[Stored dataset items]

»»

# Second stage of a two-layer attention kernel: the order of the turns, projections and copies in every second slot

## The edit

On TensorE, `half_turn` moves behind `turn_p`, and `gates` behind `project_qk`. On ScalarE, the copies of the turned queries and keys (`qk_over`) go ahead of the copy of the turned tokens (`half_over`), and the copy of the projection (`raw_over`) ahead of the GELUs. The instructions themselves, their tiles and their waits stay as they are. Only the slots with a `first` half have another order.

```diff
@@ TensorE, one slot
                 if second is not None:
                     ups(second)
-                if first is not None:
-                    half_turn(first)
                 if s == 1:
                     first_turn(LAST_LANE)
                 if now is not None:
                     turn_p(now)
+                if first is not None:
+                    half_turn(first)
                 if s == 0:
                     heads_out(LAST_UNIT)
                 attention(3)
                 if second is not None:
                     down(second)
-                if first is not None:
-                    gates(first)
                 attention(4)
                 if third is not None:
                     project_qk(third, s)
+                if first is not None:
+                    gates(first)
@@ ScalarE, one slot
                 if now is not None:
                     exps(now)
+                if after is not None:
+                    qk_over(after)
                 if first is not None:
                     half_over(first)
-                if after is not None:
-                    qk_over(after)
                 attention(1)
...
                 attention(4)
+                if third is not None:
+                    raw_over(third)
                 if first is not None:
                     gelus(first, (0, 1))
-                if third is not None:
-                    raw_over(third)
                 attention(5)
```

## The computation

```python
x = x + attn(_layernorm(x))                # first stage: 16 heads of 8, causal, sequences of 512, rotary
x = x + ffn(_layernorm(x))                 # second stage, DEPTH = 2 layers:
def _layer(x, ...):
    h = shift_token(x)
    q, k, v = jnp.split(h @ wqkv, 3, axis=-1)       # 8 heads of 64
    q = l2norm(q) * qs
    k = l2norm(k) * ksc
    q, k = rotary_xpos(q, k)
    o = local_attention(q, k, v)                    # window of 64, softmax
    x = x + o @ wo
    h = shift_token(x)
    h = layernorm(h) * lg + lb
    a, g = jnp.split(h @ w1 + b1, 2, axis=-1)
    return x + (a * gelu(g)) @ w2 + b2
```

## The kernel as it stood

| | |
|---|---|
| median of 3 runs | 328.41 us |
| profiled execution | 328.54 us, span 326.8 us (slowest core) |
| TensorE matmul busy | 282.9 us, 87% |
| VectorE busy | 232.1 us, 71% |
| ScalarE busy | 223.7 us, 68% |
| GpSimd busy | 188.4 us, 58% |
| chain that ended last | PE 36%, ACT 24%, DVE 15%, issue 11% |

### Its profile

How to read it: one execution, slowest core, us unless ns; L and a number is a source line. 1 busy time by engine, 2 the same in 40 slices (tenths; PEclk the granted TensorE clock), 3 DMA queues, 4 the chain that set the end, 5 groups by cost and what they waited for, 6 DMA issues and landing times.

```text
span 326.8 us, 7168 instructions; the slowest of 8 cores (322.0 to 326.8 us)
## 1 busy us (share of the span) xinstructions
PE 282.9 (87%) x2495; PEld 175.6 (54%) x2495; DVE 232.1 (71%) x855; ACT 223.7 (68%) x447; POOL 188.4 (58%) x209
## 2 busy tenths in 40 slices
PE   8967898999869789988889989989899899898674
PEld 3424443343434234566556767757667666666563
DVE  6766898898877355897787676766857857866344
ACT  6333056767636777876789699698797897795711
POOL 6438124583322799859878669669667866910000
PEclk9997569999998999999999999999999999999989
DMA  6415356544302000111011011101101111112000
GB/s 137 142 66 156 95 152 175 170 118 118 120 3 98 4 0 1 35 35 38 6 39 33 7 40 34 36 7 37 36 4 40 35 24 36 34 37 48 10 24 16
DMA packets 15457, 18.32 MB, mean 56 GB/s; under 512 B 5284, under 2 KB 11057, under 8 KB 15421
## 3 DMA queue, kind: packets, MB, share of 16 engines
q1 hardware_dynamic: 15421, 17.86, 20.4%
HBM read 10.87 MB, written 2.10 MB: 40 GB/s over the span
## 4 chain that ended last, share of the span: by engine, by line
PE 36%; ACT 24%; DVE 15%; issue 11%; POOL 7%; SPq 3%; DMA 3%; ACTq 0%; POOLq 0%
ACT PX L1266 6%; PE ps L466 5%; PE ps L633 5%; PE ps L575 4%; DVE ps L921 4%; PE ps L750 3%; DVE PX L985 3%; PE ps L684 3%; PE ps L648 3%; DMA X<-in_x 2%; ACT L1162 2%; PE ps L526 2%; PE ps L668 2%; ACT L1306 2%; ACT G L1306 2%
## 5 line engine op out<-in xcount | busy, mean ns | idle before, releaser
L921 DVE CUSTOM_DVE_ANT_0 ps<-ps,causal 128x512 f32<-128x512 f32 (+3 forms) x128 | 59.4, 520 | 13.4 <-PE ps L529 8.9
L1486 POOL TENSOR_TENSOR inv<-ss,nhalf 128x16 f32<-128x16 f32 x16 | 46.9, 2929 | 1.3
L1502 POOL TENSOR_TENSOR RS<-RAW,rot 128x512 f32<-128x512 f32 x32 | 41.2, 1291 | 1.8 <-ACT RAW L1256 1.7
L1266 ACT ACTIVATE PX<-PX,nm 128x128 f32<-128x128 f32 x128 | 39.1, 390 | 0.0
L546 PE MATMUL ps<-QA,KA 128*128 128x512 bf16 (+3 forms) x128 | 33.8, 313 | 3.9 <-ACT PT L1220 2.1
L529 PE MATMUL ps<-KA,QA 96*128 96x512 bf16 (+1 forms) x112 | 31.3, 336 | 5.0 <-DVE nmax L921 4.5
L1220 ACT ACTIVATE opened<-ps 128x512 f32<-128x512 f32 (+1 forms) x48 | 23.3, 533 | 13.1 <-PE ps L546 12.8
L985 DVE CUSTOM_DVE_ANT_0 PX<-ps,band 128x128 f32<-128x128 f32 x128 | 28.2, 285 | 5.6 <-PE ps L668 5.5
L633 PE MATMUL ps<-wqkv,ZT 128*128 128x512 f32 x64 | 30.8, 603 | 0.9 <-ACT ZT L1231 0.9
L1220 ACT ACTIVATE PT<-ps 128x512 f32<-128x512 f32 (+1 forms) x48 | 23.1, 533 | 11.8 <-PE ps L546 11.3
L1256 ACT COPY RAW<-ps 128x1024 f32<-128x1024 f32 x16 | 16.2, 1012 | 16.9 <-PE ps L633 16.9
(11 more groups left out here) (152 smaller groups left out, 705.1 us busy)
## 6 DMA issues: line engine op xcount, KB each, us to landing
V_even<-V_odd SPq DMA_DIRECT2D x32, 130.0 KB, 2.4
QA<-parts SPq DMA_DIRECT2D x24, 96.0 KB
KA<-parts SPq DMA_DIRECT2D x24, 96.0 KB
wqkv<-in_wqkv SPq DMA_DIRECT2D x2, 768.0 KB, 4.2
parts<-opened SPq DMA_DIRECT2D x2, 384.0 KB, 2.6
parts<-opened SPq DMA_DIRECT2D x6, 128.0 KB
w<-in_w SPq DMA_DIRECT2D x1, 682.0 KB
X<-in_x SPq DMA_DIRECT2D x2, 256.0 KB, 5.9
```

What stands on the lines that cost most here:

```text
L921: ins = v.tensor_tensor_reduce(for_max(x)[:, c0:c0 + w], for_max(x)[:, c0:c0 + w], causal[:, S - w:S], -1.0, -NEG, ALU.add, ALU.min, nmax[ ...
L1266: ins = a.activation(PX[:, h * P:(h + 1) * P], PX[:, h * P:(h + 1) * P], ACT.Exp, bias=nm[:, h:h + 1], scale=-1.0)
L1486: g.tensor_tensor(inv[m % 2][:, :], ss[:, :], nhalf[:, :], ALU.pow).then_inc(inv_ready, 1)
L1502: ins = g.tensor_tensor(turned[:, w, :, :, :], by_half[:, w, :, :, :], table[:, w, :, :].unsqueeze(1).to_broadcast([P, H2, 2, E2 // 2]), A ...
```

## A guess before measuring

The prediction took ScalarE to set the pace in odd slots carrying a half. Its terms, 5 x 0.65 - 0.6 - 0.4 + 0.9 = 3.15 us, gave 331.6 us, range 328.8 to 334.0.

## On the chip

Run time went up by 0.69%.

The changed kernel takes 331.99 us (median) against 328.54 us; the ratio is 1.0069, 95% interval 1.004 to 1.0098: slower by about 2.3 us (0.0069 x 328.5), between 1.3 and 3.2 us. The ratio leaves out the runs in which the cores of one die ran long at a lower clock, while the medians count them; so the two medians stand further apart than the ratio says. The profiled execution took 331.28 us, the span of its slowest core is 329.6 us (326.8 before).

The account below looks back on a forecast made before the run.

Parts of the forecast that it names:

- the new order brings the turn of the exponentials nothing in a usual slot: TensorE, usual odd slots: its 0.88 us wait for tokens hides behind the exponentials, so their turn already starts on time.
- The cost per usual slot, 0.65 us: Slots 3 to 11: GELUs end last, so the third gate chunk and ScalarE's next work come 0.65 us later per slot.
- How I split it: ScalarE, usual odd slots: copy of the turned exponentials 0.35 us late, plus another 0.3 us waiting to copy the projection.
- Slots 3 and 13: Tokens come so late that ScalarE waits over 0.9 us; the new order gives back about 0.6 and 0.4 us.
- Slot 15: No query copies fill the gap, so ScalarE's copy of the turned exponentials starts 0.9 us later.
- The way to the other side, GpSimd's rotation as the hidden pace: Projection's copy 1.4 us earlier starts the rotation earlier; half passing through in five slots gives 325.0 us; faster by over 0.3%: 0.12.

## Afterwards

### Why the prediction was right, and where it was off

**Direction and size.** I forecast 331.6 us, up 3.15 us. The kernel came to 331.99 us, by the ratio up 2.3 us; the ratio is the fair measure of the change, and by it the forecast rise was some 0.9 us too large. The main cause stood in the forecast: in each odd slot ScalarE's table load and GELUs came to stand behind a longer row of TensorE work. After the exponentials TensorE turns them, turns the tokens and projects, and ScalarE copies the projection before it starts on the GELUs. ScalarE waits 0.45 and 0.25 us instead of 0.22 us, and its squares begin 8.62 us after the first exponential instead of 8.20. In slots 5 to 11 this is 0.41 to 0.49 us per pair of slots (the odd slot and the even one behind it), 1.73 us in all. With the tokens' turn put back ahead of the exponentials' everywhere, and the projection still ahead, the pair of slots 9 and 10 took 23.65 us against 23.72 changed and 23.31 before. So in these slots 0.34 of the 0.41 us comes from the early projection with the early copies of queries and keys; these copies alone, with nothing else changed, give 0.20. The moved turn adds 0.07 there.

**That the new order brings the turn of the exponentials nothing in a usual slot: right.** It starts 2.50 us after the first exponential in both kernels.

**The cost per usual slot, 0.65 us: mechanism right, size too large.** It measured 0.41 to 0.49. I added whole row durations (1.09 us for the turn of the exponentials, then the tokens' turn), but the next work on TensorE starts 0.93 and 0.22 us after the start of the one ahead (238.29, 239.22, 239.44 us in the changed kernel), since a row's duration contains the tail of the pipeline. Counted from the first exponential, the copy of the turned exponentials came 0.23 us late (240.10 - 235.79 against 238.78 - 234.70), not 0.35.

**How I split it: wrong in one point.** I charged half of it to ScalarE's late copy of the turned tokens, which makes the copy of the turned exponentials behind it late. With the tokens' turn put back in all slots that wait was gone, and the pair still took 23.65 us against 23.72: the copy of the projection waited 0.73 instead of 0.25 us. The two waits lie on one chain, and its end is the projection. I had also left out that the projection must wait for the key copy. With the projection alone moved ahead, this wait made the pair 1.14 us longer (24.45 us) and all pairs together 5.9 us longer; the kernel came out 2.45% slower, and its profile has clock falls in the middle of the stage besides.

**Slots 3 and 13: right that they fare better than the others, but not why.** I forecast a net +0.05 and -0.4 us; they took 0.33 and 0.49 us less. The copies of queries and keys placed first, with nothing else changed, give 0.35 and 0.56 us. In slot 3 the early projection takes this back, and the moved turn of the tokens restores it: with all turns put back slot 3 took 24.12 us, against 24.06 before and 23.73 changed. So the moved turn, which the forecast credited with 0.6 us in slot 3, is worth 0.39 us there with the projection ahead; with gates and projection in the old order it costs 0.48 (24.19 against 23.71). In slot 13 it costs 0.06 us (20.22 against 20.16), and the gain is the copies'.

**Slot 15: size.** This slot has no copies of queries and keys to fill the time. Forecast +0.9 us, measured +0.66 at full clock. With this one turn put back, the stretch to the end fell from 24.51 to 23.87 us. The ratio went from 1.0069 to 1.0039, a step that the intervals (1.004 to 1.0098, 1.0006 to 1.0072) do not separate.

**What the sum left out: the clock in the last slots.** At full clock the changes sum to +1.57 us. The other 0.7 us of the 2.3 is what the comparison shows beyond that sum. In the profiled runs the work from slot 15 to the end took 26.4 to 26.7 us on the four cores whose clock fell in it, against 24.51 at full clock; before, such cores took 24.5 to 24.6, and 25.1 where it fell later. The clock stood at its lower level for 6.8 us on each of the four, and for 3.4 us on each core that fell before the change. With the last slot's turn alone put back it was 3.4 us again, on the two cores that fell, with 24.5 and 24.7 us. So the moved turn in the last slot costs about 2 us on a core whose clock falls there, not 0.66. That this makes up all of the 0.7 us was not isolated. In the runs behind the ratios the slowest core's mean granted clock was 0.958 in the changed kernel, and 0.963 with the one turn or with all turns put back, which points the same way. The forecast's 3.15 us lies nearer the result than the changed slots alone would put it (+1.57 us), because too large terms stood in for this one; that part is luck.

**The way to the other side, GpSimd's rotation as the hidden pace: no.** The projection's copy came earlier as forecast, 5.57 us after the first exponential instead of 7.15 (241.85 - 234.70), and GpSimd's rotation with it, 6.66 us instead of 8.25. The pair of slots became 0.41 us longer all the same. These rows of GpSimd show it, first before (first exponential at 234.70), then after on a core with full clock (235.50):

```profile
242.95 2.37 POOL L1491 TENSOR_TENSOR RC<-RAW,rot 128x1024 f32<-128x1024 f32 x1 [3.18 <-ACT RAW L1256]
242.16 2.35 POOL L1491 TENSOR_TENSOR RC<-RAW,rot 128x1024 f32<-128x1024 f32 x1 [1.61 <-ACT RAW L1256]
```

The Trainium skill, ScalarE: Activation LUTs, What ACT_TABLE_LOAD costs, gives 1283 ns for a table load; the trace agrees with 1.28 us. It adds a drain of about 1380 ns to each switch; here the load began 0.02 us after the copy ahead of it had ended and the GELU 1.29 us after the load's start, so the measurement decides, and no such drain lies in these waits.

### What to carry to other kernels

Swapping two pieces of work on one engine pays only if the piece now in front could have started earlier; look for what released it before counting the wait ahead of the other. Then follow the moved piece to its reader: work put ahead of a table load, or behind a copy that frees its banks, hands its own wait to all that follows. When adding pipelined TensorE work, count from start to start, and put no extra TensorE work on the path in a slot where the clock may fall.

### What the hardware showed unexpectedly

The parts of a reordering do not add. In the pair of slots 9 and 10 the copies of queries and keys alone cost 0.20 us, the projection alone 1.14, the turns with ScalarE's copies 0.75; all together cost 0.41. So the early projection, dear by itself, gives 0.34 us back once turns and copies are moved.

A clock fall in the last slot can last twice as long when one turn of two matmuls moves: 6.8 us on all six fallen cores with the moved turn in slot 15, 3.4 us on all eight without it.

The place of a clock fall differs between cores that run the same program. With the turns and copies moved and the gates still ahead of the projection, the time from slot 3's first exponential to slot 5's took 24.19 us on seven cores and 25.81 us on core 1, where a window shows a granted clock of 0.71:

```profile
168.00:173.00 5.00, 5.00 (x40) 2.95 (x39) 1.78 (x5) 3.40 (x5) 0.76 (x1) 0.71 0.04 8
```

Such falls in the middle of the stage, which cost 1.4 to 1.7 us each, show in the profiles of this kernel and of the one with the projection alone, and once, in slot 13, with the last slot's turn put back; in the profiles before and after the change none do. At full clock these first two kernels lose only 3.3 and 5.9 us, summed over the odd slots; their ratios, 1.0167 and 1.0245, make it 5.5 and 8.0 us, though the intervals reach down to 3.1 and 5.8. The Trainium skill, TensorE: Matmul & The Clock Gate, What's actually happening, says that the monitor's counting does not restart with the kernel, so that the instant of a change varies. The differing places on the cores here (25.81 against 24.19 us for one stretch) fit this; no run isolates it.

««

**What you should do**
All lines with the word "busy" need to be copied from the data above.

**Response to the task**
| TensorE matmul busy | 282.9 us, 87% |
| VectorE busy | 232.1 us, 71% |
| ScalarE busy | 223.7 us, 68% |
| GpSimd busy | 188.4 us, 58% |
How to read it: one execution, slowest core, us unless ns; L and a number is a source line. 1 busy time by engine, 2 the same in 40 slices (tenths; PEclk the granted TensorE clock), 3 DMA queues, 4 the chain that set the end, 5 groups by cost and what they waited for, 6 DMA issues and landing times.
## 1 busy us (share of the span) xinstructions
## 2 busy tenths in 40 slices
## 5 line engine op out<-in xcount | busy, mean ns | idle before, releaser
(11 more groups left out here) (152 smaller groups left out, 705.1 us busy)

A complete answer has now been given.